Adalet Bakanlığı'nın cezaevini boşaltmasından sonra proje aşamasına geçileceğini söyleyen Miroğlu 'Sinop, Ulucanlar örneği var, Süleymaniye'de Emnisoreka var, bunun örnekleri var, Türkiye herhalde bu örnekleri dikkate alacaktır. Tabi ki burada tarih ve kültür çalışmaları da olabilir.''
Orayı yaşamış her mahkumun gönlünden cezaevinin bir müze olması gerektiğini dile getiren Miroğlu şöyle devam ediyor:
"Kültür faaliyeti derken, sazlı, sözlü muhabbet gecelerinden bahsetmiyor kimse ama cezaevinin ve şehrin hafızasıyla ilgili kültürel faaliyetler de olabilir, tarih çalışmaları da yapılabilir."
Orhan Miroğlu, bir sonraki MKYK toplantısında, bu konudaki görüşlerine yer verdiği bir raporu cumhurbaşkanı sunacaklarını da ekliyor.

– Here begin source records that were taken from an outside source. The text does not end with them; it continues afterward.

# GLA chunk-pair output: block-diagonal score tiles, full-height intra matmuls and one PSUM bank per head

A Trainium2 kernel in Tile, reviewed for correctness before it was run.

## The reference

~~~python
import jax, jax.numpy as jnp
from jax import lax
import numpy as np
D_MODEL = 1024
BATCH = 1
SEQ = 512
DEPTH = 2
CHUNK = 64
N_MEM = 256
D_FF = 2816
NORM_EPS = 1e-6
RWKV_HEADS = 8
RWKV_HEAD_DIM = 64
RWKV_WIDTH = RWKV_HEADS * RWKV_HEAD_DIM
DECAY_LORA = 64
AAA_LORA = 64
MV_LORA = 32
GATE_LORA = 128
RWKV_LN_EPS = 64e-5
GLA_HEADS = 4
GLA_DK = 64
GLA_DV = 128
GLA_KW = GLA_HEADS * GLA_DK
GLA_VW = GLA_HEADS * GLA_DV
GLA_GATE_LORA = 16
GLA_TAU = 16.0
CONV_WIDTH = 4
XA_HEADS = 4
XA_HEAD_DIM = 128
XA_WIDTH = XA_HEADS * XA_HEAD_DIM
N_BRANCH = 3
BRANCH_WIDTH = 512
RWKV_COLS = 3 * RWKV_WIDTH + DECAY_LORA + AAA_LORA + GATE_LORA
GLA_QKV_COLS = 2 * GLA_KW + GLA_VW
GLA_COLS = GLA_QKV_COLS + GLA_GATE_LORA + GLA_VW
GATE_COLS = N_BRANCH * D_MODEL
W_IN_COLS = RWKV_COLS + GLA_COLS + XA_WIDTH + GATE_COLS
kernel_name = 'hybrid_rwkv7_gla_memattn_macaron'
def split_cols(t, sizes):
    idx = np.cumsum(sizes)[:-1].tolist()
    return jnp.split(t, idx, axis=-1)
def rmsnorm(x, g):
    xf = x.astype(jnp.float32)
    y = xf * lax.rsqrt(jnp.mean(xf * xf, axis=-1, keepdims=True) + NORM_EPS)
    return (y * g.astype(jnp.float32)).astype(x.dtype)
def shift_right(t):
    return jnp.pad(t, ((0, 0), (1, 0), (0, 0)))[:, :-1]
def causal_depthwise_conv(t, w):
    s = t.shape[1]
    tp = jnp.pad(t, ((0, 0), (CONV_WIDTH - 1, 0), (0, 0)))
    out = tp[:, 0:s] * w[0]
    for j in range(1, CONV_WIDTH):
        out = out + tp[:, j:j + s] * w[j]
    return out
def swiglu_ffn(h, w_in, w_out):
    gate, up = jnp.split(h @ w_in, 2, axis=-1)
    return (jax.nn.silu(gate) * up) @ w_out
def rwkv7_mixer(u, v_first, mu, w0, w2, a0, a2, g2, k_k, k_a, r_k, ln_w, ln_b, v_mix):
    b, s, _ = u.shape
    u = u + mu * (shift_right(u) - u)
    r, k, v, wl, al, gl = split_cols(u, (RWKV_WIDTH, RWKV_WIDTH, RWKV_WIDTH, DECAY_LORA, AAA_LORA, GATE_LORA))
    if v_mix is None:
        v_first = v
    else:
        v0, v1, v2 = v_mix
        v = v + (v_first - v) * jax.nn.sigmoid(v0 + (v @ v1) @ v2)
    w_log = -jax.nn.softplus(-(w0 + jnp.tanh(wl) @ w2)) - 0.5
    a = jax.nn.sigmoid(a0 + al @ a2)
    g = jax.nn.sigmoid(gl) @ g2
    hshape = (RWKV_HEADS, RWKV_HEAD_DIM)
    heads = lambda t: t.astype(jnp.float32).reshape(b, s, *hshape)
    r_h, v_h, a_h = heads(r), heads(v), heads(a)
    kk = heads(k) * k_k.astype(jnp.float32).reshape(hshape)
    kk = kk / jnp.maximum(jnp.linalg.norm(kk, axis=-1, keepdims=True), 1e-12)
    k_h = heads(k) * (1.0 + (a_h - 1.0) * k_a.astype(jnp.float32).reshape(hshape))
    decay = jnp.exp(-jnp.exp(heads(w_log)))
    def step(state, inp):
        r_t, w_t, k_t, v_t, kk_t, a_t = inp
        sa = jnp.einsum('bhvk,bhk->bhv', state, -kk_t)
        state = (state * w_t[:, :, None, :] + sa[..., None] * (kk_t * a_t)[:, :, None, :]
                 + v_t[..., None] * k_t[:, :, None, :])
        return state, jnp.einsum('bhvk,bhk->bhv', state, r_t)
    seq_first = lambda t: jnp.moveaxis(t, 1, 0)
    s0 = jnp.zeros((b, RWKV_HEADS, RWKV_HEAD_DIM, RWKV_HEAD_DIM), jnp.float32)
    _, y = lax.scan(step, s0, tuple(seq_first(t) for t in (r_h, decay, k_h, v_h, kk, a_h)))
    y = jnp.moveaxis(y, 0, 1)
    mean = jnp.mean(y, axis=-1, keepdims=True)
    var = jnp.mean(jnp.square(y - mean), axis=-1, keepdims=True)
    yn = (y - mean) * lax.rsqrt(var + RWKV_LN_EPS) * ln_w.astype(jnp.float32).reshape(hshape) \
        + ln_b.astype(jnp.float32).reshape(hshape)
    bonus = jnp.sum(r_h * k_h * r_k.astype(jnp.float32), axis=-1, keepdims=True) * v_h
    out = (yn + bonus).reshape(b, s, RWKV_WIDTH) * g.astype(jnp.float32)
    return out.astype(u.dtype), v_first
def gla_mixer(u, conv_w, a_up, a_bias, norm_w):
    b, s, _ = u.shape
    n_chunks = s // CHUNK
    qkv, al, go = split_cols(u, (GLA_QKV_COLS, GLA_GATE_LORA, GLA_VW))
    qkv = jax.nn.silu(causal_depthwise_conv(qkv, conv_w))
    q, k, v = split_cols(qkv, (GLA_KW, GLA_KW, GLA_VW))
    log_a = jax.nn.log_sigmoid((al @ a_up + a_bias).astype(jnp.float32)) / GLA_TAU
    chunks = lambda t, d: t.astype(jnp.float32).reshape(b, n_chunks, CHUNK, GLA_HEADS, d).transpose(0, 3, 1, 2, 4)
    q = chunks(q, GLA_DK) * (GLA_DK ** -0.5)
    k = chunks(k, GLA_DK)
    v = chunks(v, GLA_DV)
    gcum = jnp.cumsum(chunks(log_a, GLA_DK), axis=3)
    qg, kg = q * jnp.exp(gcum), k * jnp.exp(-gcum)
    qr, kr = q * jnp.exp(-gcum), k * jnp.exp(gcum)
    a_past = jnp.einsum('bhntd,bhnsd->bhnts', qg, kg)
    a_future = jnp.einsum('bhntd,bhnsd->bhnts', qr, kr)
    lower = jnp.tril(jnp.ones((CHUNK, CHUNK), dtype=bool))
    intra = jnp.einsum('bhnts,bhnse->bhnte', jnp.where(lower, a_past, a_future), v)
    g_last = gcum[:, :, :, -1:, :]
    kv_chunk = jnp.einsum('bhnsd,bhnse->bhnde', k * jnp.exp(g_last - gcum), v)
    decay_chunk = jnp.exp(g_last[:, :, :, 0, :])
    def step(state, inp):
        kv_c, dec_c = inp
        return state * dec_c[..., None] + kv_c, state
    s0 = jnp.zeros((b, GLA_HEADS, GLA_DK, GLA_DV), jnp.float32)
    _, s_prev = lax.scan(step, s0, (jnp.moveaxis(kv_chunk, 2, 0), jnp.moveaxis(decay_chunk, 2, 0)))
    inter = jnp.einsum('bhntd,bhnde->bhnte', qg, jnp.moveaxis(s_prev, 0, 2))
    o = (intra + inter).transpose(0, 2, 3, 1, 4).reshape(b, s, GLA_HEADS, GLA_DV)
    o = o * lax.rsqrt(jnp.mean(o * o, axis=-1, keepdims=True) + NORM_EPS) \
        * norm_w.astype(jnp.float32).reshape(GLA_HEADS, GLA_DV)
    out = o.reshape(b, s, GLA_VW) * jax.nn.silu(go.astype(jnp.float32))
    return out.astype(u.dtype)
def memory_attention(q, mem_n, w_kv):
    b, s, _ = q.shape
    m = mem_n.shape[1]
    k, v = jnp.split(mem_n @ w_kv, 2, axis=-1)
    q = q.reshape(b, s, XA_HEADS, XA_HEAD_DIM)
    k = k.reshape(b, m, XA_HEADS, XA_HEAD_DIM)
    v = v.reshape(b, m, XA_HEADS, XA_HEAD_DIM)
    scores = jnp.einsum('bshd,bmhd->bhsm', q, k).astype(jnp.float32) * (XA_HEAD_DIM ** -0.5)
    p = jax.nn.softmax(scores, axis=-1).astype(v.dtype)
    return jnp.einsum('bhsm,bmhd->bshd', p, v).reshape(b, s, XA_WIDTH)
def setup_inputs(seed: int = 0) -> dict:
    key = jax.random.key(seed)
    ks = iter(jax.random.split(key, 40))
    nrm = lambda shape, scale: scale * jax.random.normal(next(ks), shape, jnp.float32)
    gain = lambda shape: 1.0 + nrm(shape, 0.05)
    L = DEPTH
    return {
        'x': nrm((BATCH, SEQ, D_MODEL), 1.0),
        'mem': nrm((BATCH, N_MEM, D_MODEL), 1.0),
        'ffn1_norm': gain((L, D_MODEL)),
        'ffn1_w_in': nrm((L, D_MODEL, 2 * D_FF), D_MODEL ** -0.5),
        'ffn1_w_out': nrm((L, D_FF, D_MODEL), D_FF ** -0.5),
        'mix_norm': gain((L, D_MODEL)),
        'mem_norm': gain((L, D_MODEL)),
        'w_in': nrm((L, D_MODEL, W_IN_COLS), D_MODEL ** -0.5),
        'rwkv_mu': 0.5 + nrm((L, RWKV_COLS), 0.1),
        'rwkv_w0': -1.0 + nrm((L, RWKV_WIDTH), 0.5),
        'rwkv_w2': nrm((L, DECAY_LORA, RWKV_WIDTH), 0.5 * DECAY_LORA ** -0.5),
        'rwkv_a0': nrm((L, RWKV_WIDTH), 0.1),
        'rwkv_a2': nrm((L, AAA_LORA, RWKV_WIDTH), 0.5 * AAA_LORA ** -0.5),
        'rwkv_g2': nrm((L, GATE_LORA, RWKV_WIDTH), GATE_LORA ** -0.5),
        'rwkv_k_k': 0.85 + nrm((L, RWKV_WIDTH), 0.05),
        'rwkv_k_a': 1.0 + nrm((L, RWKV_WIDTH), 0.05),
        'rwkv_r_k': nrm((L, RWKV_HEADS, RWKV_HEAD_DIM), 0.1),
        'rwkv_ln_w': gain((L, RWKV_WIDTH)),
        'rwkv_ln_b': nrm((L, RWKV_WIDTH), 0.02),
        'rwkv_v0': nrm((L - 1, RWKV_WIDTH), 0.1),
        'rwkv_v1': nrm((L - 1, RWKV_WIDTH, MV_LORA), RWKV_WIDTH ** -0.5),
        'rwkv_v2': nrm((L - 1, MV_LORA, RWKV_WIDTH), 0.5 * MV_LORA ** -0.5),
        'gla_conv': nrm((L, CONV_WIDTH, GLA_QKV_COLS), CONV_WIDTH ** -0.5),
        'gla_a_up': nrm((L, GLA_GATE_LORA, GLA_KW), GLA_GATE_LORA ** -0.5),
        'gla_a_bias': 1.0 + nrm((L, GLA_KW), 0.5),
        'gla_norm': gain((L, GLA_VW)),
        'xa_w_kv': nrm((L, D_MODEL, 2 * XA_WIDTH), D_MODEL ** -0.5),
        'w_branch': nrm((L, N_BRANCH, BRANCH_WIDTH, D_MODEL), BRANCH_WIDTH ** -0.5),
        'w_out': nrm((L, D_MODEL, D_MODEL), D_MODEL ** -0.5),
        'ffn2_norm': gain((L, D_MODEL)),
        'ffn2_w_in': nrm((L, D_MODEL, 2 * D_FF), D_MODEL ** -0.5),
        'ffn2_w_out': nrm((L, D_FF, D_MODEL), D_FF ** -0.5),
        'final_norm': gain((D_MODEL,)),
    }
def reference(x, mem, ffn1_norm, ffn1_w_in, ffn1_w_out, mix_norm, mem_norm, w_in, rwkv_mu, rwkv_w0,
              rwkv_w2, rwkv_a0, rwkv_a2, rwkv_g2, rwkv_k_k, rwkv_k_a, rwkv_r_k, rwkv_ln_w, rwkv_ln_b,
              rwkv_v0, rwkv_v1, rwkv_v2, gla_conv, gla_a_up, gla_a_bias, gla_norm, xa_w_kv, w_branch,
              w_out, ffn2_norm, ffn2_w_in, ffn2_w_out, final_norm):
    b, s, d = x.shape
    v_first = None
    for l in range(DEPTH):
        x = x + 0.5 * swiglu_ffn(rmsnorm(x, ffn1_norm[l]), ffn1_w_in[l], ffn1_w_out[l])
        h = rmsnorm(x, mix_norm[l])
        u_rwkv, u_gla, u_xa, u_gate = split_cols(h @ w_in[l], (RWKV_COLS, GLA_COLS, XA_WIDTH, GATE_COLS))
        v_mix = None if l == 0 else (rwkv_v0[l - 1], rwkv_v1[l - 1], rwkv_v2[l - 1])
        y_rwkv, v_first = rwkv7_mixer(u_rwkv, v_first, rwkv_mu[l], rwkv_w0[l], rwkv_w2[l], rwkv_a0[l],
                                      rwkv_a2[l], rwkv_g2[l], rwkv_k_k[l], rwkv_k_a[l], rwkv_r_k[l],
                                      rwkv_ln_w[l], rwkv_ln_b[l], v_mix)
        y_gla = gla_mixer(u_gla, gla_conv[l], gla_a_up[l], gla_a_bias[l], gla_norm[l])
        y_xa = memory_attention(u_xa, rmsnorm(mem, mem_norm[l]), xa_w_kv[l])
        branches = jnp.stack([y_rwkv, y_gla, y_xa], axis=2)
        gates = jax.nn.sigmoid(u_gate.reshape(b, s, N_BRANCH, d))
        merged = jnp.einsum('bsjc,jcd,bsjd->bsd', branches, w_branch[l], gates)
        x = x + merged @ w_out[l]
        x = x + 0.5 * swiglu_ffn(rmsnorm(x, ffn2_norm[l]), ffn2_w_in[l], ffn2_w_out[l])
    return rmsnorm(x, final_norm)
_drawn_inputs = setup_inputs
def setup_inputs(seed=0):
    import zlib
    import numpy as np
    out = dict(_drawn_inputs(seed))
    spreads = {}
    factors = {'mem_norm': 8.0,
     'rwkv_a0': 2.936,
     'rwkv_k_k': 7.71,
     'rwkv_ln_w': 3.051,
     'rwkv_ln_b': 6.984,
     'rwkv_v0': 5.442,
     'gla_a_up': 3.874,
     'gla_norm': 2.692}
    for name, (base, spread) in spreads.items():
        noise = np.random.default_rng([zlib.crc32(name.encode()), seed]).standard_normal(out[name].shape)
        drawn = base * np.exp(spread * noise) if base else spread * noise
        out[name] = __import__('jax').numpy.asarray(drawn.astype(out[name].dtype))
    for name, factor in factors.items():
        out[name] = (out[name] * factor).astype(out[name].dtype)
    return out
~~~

'Diyarbakır Cezaevi insanlık trajedisidir'
Diyarbakır Cezaevi'nin Türkiye'nin son 40 yıllık siyasi tarihini, Kürt toplumunun devletle olan ilişkilerini çok etkileyen ve PKK'nın güçlenmesine yol açmış bir mekan olduğu tespitinde bulunan Orhan Miroğlu şöyle devam ediyor:
"Orada yaşanan ağır işkencelerin birçok sonucu oldu, çıkanların yüzde seksini soluğu Bekaa'da aldı, Abdullah Öcalan da bu cezaevinin PKK tarihi üzerinde oynadığı rolü dile getirmişti. Orası bir insanlık trajedisidir ama birçok insan orayı PKK'nin yeniden doğduğu yer olarak görür yani Diyarbakır cezaevinin bu şiddet ortamını besleyen çok büyük bir işlevi oldu."